If a counter module only responds to the rising edge, the pulse must be configured accordingly.
1.2 Anti-Interference Considerations
Pulse signals must be immune to field noise caused by motors, VFDs, long cable runs, etc.
Therefore:
Pulse width must be longer than typical noise spikes (noise pulses are often <10 ms).
DCS filtering functions (debounce, delay-on, confirmation timers) should be applied.
1.3 One-Time Action Requirement
A pulse should only trigger one event, not maintain or repeat it.
Example:
If a pulse is used to start a pump, the pump should continue running after the pulse ends. The pulse must not be long enough to cause double-start or repeated commands.
1.4 DCS Scan Cycle Adaptation
If pulse duration is shorter than the DCS scan cycle, the system may miss it.
Rule of thumb:
Pulse time ≥ 1.5 × DCS scan cycle
Example:
DCS scan cycle: 20 ms
Minimum pulse width: 30 ms
2. Application Scenarios for Short vs. Long Pulses
Pulse duration is typically divided into two categories (actual values vary by system):
Short pulse: 10–100 ms
Long pulse: 100 ms – several seconds
Choosing between them depends on device response time and logic requirements.
2.1 When to Use Short Pulses
Short pulses are used when fast triggering is required and repeated activation must be avoided.
Typical scenarios:
(1) Flowmeter or counter pulses
Used for:
Flow totalization
Conveyor belt weighing
Speed measurement
Short pulses avoid multiple counts caused by long signal durations.
(2) Reset or acknowledge commands
Examples:
PID mode switch reset
Alarm acknowledge
System reset commands
Short pulses guarantee single execution and avoid logic oscillation.
(3) Fast-response devices
Devices with reaction times <50 ms:
Small solenoid valves
Photoelectric sensors
Proximity switches
A short pulse is enough for proper recognition.
2.2 When to Use Long Pulses
Long pulses are required when the controlled equipment responds slowly or the system must ensure the command is fully received.
Typical scenarios:
(1) Large valve open/close commands
Large pneumatic or electric valves often require:
200 ms–1 s to begin motion
Up to several seconds to reach full stroke
Pulse must cover the minimum response time (e.g., 1–2 s).
(2) Interlocks requiring feedback confirmation
Example:
Emergency shutdown (ESD) commands that must persist until the feedback “Stopped” is received.
If the pulse is too short, the device may fail to complete the shutdown sequence.
(3) Long-distance signal transmission
When signals travel through cables >100 m, attenuation or minor delays may occur.
Long pulses reduce the risk of lost or unrecognized commands.

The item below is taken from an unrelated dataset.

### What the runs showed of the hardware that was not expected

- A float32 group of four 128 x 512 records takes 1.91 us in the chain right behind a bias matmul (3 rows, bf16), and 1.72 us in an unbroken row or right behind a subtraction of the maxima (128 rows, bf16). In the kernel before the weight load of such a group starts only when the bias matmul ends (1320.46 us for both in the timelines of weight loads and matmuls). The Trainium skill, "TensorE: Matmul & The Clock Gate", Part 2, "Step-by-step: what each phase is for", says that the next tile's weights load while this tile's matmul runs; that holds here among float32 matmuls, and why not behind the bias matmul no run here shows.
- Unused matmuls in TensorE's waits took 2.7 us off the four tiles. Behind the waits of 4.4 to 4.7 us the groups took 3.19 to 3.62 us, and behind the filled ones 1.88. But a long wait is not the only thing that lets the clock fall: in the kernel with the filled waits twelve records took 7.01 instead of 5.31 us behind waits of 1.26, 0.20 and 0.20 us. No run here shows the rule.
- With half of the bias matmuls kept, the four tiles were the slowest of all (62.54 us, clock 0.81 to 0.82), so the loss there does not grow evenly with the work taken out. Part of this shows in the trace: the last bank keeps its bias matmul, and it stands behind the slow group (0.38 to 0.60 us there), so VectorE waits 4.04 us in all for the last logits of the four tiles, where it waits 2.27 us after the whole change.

3. How to Determine the Proper Pulse Duration
Pulse duration must be determined based on equipment specifications, system characteristics, and site conditions. The following method is recommended.
3.1 Use the Device’s “Minimum Response Time”

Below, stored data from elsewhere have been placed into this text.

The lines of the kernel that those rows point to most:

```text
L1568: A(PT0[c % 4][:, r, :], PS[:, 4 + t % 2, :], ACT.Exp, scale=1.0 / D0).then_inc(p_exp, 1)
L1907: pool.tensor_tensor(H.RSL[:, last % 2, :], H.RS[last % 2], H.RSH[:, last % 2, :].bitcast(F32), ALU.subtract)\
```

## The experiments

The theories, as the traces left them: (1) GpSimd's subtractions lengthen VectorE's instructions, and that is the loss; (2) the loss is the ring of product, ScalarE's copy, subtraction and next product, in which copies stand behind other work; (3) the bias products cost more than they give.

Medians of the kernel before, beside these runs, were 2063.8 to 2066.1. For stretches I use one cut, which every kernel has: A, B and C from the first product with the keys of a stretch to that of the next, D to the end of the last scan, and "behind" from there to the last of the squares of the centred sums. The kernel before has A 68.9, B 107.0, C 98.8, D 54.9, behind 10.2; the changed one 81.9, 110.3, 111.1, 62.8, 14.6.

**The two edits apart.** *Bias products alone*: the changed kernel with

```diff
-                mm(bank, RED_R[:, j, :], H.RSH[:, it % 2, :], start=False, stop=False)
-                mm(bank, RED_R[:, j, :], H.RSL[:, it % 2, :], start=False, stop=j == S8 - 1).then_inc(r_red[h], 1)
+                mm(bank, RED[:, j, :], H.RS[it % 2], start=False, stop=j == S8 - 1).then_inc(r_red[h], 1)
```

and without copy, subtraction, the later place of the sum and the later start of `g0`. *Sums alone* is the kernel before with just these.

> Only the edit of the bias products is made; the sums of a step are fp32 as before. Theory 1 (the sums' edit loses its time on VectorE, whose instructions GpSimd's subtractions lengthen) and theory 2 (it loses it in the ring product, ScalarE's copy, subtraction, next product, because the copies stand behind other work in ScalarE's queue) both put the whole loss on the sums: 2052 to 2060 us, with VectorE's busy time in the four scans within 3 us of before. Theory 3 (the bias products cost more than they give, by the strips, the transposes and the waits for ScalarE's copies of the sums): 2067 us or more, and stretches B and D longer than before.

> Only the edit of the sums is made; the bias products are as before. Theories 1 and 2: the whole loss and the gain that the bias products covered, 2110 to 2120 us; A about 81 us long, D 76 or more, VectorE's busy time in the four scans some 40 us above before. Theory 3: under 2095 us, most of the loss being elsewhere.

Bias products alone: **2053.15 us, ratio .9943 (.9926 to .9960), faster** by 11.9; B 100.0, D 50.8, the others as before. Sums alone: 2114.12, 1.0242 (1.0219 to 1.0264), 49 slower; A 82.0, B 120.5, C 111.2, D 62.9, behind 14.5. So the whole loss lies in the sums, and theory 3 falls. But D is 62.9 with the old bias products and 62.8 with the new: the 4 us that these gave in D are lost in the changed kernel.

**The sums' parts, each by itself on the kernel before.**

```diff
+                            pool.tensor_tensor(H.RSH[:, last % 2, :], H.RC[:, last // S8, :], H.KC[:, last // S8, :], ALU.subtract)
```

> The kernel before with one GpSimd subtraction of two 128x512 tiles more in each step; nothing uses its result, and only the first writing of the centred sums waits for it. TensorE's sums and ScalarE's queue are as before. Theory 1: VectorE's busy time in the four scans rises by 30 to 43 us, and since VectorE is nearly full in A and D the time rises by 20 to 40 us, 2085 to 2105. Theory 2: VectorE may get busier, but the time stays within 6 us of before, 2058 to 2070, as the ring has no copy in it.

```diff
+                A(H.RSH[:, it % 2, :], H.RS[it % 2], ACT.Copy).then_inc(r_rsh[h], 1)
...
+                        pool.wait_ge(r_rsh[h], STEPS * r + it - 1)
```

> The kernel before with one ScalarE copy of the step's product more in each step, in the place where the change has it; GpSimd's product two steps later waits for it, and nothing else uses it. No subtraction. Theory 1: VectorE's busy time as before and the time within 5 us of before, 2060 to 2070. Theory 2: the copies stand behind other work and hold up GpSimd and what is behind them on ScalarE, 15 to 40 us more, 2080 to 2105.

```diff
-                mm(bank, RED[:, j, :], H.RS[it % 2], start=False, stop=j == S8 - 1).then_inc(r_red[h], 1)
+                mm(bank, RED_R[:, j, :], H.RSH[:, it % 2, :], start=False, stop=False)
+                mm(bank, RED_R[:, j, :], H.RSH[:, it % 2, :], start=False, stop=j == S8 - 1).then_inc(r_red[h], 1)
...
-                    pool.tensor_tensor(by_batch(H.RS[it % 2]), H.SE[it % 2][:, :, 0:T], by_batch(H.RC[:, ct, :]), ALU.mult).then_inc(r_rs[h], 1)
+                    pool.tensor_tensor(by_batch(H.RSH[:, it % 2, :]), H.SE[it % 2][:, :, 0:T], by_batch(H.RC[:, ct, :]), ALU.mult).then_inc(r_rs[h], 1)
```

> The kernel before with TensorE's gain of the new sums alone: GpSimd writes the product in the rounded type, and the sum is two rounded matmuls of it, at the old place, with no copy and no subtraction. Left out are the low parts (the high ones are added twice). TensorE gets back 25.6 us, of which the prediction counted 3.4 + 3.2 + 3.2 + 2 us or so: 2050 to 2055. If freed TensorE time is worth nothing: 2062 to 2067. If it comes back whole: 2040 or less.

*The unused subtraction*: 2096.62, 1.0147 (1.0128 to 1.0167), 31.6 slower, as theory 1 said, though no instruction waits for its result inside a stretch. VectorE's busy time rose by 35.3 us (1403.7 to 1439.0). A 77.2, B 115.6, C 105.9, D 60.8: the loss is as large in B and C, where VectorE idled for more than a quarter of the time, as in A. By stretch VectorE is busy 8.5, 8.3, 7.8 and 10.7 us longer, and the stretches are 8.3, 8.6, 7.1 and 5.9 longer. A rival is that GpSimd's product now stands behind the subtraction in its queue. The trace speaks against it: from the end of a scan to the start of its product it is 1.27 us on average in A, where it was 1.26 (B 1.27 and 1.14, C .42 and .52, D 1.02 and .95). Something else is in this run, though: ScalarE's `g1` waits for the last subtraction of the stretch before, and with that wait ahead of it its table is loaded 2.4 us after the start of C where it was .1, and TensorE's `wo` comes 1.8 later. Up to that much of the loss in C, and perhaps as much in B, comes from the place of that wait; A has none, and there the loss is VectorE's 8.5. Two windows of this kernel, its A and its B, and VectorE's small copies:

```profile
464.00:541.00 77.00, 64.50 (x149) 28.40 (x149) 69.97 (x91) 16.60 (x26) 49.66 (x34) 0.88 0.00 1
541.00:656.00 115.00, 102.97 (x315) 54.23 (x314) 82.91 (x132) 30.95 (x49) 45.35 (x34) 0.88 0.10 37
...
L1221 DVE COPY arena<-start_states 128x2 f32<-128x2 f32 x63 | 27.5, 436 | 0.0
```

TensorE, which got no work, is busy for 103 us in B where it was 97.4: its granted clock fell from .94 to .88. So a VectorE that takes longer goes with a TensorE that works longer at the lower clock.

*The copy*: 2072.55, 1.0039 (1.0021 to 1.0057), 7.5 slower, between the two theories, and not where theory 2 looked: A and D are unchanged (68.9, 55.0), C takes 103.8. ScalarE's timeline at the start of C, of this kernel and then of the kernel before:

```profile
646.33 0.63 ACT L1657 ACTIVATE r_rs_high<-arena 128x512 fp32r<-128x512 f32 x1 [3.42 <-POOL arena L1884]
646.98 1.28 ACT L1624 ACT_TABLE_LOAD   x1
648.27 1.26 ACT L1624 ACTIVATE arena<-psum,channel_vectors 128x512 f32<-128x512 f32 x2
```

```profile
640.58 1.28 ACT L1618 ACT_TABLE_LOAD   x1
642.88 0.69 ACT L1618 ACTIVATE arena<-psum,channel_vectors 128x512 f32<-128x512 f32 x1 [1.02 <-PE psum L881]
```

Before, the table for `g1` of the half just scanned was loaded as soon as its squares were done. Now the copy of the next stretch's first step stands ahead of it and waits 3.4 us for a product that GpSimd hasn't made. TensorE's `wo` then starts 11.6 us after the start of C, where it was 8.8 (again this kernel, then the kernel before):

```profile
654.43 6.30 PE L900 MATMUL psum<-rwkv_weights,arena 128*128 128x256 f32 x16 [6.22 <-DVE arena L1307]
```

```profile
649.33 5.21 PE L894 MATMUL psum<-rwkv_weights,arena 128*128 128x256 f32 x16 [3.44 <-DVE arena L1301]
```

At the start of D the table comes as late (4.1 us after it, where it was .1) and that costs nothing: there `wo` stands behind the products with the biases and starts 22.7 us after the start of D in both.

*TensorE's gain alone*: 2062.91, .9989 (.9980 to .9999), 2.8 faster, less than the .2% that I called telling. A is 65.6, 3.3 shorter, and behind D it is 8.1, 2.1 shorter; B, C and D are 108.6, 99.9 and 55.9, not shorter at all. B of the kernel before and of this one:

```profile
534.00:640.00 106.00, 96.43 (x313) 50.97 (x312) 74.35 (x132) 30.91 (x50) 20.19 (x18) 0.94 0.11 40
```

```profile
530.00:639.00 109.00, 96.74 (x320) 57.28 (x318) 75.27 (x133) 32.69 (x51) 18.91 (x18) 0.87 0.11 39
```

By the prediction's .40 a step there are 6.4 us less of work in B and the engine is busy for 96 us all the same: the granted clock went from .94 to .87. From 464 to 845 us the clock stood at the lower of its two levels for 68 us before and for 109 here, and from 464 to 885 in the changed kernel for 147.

This is the shortest time the device needs to detect a command and begin acting.
Rule:
Pulse width ≥ minimum response time × (1.1 – 1.5 safety margin)
Example:
A motorized valve requires 300 ms to react → pulse should be 330–450 ms.
3.2 Consider DCS Scan Period and Filtering
Pulse must be at least 1.5 × scan cycle
Should exceed the duration of site noise pulses (>10–20 ms recommended)
3.3 Consider Logic and Feedback Requirements
If the pulse triggers an action that requires feedback (e.g., valve “Open Confirmation”), then:
Pulse width must ≥ maximum feedback delay
ORUse logic: “Maintain pulse until feedback is received”
Example:
Valve open time = 5 s → pulse duration = 5 s
(or use “pulse until feedback” logic)
3.4 Verify Through Field Testing
If the device does not respond → pulse is too short
If it responds multiple times → pulse is too long
Field tuning is essential.
Conclusion
Selecting pulse signals in a DCS is a balance between reliability and accuracy.
In summary:
Short pulses → fast, single-shot actions (e.g., counters, resets, fast solenoids)
Long pulses → slow devices, interlocks, long cable runs
Pulse duration should be based on:
Device response time
DCS scan cycle
Field interference
Feedback logic
Final settings should always be validated through field commissioning.